実際、この映画の「イマジネーション」は、どう見ても誰も見た事が無い種類のものではない。典型的なのが物語後半で出てくる巨大な女神(ポニョの母)で、たしかにその登場は度肝を抜かれるが、しかし見て行けばこのようなイメージは、古典的な初期のアニメーションの名作を彷彿とさせる。そのようにみれば「崖の上のポニョ」は、かつてのディズニーの傑作、「白雪姫」や「ファンタジア」といった作品で描かれたイメージを濃厚に抱えているし「やぶにらみの暴君」「白蛇伝」も想起させている。言ってみれば「古い」。だから、この映画の凄さは、線の速度やバリエーションといったスペック的なものとは無関係だ。ただただその「質」と「密度」と「強度」にだけ裏打ちされている。強迫的な同じイメージの反復(くらげ、ポニョの妹、魚、波その他)は、いわゆるデジタルツールのコピー&ペーストとは全く異なる、“おんなじ丸ならいくらでも描ける”といった、手の動きの快楽から産まれているし、向こうからこちらへ溢れ出す水(ポニョの父親の実験室に開けられた円から侵入してくる水、荒れる海の海面が盛り上がって帰宅する宗介の車に迫ってくる海水)の勢いも、手でぐいっと奥から手前に引かれる線の集積で出来ている。

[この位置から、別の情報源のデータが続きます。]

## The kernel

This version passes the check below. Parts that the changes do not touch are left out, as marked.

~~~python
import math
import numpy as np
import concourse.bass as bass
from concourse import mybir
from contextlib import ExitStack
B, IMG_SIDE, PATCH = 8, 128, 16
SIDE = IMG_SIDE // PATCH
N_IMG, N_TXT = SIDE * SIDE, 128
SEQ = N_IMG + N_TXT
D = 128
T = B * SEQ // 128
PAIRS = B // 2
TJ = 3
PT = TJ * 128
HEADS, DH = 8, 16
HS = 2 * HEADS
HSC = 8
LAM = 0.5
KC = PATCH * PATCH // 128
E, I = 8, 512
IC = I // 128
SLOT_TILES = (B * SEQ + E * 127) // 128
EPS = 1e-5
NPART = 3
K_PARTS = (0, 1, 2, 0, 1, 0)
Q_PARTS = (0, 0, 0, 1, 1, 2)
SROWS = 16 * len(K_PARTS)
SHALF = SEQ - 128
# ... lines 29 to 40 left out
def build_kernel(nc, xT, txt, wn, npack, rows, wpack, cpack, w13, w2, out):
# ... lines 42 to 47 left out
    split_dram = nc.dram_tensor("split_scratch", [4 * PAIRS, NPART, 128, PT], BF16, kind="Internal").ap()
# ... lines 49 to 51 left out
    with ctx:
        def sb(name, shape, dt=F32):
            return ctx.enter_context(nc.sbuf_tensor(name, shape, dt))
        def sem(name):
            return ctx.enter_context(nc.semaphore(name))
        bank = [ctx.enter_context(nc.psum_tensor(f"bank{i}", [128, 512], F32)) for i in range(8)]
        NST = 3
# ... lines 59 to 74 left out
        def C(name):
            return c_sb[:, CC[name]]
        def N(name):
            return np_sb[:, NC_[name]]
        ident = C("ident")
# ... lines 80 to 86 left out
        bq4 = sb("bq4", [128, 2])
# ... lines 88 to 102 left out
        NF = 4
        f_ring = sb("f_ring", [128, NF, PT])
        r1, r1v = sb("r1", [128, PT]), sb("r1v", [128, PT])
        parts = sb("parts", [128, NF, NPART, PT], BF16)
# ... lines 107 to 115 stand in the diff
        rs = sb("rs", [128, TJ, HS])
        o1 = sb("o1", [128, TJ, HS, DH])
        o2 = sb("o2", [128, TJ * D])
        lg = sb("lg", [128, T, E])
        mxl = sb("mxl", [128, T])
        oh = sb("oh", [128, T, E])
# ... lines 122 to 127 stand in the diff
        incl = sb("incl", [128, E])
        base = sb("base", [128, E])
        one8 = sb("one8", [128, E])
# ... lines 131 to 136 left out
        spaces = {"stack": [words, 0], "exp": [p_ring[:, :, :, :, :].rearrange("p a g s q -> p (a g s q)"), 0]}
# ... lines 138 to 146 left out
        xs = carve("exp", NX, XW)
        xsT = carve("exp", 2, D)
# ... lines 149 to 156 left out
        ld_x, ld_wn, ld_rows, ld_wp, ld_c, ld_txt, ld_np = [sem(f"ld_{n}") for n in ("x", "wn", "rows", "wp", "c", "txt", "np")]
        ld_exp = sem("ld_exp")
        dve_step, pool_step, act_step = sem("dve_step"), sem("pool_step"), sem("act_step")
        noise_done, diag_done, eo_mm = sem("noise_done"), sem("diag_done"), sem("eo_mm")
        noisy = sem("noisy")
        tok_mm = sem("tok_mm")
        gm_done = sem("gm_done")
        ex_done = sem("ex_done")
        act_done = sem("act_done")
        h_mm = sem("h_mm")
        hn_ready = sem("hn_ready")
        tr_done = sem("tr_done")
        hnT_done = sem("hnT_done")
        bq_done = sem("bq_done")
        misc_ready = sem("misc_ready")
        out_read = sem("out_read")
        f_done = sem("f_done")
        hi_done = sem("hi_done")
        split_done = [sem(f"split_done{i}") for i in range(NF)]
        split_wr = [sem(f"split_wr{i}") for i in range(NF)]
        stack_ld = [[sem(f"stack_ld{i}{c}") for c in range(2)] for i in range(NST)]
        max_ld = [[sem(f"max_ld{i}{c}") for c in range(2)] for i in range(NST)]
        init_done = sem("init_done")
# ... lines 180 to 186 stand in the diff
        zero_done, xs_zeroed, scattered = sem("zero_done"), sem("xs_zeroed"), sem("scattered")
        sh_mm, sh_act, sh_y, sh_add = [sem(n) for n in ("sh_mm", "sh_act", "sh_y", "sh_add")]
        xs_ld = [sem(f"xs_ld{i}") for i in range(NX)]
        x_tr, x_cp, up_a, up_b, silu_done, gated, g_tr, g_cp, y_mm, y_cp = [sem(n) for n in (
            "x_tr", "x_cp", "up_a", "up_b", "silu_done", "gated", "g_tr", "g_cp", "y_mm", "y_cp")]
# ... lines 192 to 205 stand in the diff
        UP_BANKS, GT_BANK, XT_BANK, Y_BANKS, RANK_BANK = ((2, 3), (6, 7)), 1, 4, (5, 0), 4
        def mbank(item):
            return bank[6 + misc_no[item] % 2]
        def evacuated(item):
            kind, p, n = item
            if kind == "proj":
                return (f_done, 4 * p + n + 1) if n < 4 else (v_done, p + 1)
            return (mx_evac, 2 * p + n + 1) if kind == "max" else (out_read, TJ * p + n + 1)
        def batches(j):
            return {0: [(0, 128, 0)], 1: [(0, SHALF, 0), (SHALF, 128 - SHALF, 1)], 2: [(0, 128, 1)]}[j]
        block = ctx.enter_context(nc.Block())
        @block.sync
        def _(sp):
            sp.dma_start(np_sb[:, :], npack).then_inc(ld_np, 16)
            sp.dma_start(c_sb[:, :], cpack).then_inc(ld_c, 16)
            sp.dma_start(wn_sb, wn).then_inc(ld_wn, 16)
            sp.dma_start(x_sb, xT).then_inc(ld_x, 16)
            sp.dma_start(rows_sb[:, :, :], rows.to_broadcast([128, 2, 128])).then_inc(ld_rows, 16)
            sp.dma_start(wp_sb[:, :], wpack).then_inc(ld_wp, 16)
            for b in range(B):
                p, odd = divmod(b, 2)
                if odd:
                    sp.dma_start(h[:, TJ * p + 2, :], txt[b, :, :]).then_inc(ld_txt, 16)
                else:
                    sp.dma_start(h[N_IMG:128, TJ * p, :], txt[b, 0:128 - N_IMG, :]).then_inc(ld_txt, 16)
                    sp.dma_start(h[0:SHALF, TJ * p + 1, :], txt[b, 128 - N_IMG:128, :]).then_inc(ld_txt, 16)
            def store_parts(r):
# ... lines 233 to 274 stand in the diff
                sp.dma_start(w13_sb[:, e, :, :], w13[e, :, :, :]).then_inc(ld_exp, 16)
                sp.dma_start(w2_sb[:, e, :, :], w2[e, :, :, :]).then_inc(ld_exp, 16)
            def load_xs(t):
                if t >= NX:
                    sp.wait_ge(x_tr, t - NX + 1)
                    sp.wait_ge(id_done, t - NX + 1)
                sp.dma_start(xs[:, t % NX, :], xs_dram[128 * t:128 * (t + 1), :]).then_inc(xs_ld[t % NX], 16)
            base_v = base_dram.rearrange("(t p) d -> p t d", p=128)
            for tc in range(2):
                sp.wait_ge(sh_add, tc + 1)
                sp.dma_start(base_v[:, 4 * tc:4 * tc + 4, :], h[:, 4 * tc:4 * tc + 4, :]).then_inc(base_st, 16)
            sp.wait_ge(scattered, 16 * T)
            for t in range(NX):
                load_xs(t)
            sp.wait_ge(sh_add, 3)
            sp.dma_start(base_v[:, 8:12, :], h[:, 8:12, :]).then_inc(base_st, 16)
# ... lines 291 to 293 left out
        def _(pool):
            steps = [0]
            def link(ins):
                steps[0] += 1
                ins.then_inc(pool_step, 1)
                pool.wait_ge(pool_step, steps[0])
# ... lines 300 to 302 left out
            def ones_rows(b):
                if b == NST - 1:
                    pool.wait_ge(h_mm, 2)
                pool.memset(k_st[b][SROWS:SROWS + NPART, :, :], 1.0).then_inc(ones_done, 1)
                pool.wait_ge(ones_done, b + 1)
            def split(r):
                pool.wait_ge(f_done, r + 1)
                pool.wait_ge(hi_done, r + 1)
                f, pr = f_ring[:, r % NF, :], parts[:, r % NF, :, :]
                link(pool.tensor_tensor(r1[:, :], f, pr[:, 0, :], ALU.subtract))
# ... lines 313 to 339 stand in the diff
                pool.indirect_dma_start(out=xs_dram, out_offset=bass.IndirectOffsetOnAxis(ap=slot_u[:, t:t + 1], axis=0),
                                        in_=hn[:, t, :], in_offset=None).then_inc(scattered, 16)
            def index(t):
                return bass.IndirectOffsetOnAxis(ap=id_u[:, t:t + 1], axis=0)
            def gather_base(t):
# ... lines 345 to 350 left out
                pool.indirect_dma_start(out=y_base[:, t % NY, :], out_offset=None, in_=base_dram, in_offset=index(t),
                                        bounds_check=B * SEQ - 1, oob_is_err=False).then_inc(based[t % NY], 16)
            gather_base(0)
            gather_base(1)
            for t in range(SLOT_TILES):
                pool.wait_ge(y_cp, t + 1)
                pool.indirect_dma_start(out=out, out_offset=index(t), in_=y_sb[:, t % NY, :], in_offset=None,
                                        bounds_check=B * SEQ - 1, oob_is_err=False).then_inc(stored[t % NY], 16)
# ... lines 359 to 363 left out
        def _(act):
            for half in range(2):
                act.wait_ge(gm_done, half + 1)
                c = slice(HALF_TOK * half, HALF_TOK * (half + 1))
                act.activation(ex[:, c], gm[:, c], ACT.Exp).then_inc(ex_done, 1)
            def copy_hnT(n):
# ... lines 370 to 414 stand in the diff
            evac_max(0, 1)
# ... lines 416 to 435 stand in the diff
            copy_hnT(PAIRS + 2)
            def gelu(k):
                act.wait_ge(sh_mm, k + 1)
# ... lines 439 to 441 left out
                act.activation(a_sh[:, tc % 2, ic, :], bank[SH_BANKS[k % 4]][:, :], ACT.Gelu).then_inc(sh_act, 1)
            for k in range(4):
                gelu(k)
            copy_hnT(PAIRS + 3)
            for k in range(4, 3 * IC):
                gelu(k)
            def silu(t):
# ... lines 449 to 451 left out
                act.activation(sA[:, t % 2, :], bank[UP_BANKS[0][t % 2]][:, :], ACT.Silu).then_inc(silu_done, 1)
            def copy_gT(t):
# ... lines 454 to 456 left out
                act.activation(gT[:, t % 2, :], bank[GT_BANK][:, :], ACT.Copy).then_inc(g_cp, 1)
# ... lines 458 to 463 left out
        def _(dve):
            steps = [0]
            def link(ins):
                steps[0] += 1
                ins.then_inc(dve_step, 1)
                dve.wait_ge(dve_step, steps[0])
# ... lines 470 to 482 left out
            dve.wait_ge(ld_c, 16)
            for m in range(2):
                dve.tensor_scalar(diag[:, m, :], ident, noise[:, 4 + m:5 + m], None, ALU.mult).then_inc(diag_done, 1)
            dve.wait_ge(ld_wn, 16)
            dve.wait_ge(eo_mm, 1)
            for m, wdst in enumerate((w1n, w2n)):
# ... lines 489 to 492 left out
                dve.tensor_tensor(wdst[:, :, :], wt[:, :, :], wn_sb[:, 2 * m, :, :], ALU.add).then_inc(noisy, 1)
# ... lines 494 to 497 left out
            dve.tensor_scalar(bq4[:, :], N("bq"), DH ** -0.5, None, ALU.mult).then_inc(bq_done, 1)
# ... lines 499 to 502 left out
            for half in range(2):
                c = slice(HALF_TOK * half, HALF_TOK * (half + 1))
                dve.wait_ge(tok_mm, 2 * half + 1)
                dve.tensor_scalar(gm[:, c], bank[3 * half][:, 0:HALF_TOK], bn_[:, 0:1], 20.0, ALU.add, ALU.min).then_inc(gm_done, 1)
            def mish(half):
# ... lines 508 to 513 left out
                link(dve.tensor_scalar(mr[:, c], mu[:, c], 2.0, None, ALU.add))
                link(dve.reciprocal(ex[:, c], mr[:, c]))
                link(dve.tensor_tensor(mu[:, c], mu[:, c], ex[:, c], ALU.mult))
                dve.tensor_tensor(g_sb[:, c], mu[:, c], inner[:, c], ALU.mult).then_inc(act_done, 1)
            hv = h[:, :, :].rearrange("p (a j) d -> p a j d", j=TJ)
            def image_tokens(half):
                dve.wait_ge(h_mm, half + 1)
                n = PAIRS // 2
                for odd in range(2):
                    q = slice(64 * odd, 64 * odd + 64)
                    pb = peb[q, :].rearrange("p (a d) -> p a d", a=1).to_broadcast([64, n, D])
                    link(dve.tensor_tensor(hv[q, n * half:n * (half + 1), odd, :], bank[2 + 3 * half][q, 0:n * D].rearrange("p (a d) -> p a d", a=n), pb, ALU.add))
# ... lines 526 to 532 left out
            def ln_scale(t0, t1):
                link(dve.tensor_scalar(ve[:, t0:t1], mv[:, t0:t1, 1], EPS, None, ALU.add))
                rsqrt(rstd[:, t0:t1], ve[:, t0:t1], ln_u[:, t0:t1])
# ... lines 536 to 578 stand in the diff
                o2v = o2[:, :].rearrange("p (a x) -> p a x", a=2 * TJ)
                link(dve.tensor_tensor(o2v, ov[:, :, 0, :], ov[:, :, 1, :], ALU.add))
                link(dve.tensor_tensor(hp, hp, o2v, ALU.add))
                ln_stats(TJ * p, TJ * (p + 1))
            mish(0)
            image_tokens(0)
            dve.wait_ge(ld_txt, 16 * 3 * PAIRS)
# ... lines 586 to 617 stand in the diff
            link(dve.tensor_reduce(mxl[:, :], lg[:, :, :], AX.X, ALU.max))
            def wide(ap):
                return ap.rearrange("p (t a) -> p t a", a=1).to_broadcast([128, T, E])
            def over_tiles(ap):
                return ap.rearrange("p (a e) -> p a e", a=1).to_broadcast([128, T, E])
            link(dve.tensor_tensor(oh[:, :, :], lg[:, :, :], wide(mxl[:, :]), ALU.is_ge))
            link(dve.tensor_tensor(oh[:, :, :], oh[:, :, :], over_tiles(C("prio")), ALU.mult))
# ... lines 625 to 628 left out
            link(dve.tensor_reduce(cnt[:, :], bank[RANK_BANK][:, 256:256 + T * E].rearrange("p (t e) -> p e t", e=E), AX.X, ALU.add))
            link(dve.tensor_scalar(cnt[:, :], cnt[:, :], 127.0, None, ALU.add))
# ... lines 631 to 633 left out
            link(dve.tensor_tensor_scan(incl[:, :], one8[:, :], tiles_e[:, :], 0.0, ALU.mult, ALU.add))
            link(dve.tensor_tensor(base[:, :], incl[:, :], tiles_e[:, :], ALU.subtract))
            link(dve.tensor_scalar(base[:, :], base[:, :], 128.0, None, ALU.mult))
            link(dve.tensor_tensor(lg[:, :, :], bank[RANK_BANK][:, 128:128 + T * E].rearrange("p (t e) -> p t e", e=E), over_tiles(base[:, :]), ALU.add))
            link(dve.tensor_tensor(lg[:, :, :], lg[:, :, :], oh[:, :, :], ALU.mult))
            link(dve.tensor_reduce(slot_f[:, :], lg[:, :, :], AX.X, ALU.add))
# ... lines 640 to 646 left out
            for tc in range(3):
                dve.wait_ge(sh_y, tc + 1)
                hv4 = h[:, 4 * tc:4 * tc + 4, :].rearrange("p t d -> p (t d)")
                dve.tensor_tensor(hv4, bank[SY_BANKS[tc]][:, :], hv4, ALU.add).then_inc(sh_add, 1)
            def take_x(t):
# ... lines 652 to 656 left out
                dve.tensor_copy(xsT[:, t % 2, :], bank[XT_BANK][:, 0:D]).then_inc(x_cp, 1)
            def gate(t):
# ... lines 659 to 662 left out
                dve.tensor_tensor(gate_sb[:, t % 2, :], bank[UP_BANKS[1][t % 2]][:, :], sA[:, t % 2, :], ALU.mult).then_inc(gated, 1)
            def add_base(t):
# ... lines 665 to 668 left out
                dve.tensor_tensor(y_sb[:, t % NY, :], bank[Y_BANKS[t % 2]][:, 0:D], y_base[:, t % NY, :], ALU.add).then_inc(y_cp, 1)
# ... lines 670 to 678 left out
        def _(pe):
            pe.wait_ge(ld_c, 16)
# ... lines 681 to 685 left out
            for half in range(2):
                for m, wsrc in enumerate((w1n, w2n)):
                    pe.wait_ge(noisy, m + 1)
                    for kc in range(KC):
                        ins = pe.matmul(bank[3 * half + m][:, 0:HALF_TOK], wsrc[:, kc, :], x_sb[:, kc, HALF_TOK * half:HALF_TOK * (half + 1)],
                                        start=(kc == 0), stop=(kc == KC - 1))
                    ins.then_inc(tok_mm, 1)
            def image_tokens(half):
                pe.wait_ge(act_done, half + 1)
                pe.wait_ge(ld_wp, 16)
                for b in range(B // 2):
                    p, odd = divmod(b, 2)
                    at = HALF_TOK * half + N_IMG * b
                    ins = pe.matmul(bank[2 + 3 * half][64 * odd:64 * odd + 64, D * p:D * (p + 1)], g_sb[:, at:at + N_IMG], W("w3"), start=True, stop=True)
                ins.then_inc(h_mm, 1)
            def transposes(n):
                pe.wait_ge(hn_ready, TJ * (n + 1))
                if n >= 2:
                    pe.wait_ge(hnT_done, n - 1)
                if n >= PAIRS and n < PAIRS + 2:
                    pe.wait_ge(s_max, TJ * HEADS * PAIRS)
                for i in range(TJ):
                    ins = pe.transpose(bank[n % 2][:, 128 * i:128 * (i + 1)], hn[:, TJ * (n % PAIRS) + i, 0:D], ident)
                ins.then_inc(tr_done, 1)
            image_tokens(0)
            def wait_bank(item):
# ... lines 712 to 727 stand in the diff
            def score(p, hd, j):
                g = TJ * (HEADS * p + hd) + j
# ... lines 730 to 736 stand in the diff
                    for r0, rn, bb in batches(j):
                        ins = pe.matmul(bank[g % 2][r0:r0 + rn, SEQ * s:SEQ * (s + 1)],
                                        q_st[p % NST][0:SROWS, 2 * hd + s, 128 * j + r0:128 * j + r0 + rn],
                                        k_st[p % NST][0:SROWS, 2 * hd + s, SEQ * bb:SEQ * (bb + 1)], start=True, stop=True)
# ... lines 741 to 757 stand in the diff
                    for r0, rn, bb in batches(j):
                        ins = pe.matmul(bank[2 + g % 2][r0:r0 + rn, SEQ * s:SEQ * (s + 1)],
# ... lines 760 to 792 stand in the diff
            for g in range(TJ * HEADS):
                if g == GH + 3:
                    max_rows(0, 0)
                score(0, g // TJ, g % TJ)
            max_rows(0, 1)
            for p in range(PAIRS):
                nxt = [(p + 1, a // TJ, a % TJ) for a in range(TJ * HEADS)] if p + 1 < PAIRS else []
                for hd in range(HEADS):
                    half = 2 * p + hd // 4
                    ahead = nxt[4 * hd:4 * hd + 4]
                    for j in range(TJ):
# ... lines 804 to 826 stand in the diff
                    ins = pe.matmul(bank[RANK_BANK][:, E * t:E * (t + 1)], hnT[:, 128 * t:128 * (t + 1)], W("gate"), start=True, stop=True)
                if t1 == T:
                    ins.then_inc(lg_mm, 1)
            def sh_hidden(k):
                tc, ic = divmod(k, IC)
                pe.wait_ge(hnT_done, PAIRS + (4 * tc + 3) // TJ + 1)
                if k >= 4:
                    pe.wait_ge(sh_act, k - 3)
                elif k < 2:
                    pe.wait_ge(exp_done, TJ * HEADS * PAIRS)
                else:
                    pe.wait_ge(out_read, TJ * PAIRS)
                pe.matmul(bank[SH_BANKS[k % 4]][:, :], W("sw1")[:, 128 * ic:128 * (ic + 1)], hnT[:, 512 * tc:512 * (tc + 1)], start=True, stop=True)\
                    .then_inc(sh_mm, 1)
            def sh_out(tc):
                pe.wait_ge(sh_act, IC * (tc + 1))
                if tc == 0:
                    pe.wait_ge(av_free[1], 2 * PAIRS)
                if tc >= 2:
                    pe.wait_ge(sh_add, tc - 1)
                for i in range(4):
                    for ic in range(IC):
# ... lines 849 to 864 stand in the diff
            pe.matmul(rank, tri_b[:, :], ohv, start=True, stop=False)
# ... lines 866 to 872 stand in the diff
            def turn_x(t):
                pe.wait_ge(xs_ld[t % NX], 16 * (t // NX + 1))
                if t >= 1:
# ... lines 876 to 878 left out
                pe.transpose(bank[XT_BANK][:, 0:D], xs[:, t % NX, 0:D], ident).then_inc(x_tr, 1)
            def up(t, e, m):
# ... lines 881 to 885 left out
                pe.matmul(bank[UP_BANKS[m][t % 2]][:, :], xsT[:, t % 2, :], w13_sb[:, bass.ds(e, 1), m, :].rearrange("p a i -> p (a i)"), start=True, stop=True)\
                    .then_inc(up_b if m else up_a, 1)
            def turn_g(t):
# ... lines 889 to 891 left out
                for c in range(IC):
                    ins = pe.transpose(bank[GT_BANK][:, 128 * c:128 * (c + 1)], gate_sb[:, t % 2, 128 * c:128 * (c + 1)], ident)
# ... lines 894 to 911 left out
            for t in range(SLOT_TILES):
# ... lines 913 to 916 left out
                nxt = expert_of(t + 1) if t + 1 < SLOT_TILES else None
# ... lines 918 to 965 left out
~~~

これらの線と地続きな線を、誰もが一度は引いたことがあるだろう。こんな古い、こんな身近な、こんなにありふれた武器を、とことんまで使いこなし使い尽くした映画が「崖の上のポニョ」で、私は感動してしまった。他にも注目すべき点はいくつかあって、ことに宗介の母親のリサは、いわゆる「母親」ではない、一人の労働する女性として描かれている。宮崎駿という人は、明らかに「少女」と「母親」に固着していて、それらを描くとステロタイプになるのだが、こと「働く女性」となると、かなり生き生きとした描写をする。リサを「母」ではなく「働く女性」にしたことで、この映画に果断さと速度としなやかさが産まれた。リサは半ばもう一人の主人公であり、活劇をする唯一の登場人物でもある(父親の見事な介入のなさには笑ったけれど)。ヒロインといってもいい(ポニョは明らかにヒロインではない)。老人達を介護するリサは、多分宮崎駿にとって、とてもビビッドな「他人」なのだろう。無意味にもてる宗介にも、ポニョにも、保育園の女の子にも、女神にも、老女にもどこかしら宮崎駿のコンプレックスとコノテーションが付与されているが、リサにはそれらが薄い。「産まれ直す」ことと一体化した「老い」「死」の匂いの濃厚な「崖の上のポニョ」の中で、リサだけがフィジカルに健康だ。ちょっと無茶だけど。